__Material provided__
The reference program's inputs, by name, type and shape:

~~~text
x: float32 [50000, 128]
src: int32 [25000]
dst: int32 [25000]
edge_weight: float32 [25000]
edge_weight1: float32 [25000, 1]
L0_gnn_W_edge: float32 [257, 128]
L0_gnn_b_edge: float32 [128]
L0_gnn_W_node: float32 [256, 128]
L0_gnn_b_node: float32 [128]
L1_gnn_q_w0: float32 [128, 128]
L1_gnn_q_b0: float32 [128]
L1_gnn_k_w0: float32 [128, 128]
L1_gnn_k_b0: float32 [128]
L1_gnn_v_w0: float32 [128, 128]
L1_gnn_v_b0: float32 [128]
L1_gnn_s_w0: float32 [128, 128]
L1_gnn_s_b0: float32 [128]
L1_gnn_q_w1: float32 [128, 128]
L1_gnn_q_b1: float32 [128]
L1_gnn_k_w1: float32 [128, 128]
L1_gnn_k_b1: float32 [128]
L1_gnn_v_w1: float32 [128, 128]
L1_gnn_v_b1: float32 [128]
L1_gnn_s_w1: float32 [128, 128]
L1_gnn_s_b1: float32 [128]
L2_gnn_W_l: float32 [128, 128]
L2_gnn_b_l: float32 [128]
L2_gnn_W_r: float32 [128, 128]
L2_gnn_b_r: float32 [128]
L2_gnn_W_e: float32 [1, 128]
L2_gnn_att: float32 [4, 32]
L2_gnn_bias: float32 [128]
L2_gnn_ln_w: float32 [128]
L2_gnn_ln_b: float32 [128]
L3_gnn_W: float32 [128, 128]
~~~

__What is being asked__
Look through the entries above and quote exactly the lines from the line with "L1_gnn_k_b1: float32 [128]" to the line with "L2_gnn_ln_b: float32 [128]", counting both of those lines.

__Response area__
L1_gnn_k_b1: float32 [128]
L1_gnn_v_w1: float32 [128, 128]
L1_gnn_v_b1: float32 [128]
L1_gnn_s_w1: float32 [128, 128]
L1_gnn_s_b1: float32 [128]
L2_gnn_W_l: float32 [128, 128]
L2_gnn_b_l: float32 [128]
L2_gnn_W_r: float32 [128, 128]
L2_gnn_b_r: float32 [128]
L2_gnn_W_e: float32 [1, 128]
L2_gnn_att: float32 [4, 32]
L2_gnn_bias: float32 [128]
L2_gnn_ln_w: float32 [128]
L2_gnn_ln_b: float32 [128]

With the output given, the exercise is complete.